● PROBLEM DESCRIPTION
Look through the records below for the line with "2048, 256), dtype=_x0.dtype)" and the line with "out = dict(_drawn_inputs(seed))", then return those lines and all lines between, exactly.

● PROVIDED ENTRIES
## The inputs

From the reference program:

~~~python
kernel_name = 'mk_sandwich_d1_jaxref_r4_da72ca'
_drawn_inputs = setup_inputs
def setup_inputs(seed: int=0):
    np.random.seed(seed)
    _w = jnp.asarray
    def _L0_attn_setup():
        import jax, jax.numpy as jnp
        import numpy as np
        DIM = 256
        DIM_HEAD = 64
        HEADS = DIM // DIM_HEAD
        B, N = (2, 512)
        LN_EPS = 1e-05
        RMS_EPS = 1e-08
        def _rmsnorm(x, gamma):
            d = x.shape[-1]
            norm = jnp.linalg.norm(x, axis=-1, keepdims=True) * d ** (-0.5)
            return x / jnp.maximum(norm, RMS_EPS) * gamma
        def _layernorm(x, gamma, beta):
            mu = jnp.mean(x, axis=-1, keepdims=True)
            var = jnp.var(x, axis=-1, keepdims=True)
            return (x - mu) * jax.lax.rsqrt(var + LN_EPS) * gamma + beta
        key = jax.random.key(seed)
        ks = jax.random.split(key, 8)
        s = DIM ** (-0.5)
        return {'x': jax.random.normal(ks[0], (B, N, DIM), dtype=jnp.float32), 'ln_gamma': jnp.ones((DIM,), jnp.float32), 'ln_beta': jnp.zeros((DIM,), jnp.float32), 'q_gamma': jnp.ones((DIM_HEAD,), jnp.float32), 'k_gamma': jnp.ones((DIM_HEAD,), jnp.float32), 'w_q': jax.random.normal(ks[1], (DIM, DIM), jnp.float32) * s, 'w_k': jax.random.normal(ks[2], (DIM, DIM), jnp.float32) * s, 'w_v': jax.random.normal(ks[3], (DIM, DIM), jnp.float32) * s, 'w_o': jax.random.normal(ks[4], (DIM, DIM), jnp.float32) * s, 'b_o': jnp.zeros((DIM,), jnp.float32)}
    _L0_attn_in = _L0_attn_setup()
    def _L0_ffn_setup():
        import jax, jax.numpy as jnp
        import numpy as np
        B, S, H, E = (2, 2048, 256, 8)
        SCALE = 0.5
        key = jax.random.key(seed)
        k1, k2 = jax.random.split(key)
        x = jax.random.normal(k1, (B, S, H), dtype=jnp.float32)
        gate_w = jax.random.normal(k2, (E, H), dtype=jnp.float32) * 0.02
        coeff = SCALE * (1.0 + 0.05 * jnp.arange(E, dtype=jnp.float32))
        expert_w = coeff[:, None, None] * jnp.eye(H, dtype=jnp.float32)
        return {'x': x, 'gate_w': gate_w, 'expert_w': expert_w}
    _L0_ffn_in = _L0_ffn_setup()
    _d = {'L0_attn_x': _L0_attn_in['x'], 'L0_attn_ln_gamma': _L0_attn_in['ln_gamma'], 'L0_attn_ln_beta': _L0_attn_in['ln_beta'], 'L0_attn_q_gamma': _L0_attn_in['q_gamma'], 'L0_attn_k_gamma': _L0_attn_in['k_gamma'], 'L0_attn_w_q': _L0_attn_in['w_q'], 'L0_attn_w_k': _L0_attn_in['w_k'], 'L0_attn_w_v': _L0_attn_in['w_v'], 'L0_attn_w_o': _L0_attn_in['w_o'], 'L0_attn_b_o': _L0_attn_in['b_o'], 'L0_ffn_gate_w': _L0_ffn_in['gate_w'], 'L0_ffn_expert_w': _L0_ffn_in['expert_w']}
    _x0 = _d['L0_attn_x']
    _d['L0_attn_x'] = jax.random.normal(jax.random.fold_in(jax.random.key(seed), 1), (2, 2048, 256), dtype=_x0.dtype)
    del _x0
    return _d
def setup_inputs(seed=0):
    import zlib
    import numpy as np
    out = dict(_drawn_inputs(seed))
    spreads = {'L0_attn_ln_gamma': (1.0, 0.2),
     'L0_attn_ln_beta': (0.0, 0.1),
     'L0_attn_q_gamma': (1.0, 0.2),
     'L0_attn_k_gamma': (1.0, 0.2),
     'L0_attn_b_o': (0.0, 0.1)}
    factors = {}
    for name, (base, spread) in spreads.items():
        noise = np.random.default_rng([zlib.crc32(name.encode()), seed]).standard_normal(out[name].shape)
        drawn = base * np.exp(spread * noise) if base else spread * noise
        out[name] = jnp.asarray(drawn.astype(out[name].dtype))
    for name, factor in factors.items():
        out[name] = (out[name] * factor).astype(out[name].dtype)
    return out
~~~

● ANSWER FOR THIS EXERCISE
    _d['L0_attn_x'] = jax.random.normal(jax.random.fold_in(jax.random.key(seed), 1), (2, 2048, 256), dtype=_x0.dtype)
    del _x0
    return _d
def setup_inputs(seed=0):
    import zlib
    import numpy as np
    out = dict(_drawn_inputs(seed))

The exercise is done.